## Available data
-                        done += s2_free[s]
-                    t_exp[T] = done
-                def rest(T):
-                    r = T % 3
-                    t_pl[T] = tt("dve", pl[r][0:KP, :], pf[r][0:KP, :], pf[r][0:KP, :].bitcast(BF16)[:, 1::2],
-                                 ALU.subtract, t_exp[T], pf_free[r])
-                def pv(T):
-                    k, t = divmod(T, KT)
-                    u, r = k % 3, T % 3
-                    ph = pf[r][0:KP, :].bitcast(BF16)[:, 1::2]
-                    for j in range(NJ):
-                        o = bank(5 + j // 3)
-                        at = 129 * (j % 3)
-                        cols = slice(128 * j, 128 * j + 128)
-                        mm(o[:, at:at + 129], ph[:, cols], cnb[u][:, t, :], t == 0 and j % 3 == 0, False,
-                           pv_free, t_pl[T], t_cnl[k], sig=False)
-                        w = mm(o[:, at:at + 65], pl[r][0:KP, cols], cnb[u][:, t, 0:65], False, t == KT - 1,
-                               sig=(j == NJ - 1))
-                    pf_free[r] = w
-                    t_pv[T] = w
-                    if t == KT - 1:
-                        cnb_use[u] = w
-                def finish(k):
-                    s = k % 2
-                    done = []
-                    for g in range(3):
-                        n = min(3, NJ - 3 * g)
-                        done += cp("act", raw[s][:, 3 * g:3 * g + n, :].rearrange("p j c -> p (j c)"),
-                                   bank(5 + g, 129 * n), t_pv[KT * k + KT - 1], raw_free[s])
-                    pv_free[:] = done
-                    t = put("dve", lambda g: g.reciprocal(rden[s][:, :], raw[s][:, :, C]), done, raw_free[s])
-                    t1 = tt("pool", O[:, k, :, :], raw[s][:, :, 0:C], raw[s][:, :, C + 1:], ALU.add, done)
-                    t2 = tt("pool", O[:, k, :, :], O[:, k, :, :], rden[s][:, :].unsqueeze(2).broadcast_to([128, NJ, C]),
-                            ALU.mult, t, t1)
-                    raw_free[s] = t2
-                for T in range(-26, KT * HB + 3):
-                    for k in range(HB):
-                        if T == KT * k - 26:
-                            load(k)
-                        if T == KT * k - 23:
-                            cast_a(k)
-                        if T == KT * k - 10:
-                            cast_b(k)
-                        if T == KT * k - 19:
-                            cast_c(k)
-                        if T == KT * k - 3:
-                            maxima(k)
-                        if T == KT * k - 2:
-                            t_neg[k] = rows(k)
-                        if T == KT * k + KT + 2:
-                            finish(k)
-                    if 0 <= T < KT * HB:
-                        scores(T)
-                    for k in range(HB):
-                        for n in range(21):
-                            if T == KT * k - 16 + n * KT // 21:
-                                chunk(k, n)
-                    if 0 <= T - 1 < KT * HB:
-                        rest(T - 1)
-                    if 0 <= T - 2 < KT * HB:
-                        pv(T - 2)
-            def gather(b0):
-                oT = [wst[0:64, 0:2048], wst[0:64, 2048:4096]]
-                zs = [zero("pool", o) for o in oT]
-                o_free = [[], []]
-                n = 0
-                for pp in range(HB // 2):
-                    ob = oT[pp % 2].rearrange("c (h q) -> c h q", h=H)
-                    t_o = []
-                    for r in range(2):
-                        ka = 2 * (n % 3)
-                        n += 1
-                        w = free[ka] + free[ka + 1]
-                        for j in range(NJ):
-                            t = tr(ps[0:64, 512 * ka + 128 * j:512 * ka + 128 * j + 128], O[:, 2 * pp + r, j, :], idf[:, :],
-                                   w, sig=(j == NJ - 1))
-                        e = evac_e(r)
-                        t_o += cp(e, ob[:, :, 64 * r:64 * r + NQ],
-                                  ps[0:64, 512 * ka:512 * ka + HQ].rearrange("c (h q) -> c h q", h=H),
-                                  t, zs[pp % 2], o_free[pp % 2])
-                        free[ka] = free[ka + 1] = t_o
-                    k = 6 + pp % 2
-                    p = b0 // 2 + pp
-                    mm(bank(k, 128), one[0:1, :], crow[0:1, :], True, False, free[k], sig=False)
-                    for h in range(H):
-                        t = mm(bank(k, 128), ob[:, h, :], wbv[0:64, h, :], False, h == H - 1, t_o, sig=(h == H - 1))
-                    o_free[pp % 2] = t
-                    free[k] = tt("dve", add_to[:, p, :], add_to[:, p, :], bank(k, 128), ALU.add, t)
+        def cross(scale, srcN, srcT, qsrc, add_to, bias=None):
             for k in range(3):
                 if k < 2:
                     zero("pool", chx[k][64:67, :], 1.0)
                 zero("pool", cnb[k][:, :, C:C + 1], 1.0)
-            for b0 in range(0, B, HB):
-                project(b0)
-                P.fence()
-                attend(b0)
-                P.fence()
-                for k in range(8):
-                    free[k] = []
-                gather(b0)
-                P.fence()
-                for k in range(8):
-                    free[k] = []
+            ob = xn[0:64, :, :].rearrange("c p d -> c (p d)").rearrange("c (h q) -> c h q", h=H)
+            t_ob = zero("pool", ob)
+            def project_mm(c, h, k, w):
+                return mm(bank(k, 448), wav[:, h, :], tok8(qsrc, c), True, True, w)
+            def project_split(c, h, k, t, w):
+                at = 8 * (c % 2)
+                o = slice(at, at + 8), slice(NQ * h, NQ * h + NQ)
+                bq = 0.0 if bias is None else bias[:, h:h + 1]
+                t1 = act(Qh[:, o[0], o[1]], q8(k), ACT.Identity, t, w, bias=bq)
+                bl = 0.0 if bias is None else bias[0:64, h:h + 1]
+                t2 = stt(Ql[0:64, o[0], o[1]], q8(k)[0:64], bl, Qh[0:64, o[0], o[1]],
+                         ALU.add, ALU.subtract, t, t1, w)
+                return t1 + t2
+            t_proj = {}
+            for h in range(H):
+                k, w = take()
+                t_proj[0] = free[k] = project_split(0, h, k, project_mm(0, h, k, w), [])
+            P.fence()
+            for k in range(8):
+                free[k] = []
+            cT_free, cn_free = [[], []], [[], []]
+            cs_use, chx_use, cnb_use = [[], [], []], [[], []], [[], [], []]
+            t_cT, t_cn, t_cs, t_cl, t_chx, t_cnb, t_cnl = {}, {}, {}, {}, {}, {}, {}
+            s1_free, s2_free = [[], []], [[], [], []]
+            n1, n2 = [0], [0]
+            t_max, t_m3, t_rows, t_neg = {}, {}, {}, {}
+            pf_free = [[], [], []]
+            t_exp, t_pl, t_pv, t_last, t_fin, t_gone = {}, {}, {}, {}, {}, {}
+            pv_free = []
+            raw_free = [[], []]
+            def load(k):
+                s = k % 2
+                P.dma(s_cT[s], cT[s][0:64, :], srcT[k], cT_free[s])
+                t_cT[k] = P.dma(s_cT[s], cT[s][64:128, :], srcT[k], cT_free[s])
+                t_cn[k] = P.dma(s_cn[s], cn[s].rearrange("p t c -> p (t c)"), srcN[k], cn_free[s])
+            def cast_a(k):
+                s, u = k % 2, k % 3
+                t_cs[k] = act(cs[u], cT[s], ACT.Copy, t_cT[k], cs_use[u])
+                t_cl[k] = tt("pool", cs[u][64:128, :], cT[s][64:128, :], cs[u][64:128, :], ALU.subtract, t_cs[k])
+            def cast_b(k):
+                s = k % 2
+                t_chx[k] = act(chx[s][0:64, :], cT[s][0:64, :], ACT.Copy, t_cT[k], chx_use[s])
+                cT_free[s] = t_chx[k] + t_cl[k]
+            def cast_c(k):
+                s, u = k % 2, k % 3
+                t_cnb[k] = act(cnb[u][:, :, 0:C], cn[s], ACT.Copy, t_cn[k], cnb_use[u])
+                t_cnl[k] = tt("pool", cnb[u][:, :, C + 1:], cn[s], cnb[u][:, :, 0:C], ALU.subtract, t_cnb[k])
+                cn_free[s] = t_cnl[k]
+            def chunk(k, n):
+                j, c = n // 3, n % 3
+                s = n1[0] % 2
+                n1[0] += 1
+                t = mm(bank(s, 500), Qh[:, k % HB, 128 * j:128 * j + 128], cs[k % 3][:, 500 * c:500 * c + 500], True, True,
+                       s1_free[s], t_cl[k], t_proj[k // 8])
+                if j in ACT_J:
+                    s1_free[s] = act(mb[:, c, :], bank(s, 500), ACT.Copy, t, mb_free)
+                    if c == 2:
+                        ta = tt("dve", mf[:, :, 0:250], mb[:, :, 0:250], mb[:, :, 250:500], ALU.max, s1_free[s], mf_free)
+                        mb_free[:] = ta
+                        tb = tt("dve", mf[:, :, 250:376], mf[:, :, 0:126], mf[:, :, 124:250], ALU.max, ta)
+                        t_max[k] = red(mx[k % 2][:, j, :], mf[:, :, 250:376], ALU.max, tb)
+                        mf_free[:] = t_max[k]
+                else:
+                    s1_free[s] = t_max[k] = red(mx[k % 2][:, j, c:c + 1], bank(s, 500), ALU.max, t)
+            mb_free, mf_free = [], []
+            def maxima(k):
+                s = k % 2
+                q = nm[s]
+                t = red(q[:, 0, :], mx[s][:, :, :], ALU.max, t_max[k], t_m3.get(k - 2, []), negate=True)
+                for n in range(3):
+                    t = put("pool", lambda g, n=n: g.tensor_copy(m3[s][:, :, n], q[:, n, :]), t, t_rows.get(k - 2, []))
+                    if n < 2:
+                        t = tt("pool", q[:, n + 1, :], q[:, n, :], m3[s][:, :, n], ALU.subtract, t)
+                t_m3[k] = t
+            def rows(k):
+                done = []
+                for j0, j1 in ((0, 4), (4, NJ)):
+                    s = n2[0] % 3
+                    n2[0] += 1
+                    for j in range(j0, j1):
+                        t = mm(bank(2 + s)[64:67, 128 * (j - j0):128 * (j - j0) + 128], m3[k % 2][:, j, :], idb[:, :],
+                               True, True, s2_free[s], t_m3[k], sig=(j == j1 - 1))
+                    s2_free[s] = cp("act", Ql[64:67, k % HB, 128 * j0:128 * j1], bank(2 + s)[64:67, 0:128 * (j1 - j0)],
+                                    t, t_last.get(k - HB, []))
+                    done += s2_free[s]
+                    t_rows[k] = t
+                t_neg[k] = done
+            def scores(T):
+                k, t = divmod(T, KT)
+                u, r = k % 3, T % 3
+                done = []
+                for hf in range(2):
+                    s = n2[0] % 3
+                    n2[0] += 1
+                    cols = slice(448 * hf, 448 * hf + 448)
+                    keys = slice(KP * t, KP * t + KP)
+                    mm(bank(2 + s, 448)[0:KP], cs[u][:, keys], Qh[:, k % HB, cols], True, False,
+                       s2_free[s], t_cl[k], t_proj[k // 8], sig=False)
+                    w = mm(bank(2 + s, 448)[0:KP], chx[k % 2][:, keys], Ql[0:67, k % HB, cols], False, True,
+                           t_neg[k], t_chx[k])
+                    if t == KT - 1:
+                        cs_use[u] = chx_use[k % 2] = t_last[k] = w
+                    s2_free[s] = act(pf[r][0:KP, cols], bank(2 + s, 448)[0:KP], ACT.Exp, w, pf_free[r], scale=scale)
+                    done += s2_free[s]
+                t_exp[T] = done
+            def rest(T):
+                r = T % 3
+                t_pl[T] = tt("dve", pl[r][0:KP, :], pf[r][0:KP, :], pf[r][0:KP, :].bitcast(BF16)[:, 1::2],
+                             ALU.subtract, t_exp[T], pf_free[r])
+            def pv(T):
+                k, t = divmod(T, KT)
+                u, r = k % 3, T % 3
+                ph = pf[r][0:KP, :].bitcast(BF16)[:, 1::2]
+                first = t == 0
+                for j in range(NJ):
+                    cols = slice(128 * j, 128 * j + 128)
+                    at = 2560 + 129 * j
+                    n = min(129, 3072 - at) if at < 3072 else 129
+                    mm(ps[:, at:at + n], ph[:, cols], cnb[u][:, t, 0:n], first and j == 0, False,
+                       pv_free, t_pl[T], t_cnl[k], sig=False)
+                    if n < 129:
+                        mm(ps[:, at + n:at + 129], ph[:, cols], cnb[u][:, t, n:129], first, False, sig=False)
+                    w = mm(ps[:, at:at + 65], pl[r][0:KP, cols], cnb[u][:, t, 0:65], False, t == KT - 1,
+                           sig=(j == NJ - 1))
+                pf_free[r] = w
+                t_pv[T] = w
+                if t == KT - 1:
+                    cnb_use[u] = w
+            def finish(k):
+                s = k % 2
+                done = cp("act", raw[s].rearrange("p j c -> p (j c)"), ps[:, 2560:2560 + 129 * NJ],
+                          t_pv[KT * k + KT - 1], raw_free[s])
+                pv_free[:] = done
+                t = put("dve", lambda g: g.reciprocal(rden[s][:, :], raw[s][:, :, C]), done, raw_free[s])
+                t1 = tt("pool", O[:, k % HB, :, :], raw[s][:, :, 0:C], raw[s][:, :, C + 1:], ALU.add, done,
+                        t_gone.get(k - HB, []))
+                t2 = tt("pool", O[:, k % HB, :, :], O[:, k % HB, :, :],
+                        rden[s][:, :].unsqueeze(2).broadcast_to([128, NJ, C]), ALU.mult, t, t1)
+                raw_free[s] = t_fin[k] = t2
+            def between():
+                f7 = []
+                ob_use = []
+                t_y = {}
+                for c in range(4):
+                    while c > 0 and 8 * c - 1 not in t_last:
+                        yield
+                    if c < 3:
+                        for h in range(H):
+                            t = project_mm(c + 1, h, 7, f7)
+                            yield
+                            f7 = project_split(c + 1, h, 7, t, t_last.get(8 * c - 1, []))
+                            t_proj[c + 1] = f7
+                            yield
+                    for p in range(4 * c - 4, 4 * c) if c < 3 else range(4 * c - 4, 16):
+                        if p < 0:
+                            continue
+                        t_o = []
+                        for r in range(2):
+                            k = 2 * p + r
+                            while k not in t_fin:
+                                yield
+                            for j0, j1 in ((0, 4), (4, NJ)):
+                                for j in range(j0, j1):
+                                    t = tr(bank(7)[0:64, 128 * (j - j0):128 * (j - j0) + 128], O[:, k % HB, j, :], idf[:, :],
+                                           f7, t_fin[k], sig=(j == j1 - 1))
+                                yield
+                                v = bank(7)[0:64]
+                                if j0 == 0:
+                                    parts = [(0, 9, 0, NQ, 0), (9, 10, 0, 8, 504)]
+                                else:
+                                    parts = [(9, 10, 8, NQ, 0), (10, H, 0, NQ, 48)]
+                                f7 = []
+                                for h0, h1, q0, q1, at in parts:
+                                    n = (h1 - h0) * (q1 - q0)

## About this exercise
Send back an exact copy of only the lines from the line with "Ql[64:67, k %" up to and including the line with "t_neg[k] = done" in the data above.

## Answer to the exercise
+                    s2_free[s] = cp("act", Ql[64:67, k % HB, 128 * j0:128 * j1], bank(2 + s)[64:67, 0:128 * (j1 - j0)],
+                                    t, t_last.get(k - HB, []))
+                    done += s2_free[s]
+                    t_rows[k] = t
+                t_neg[k] = done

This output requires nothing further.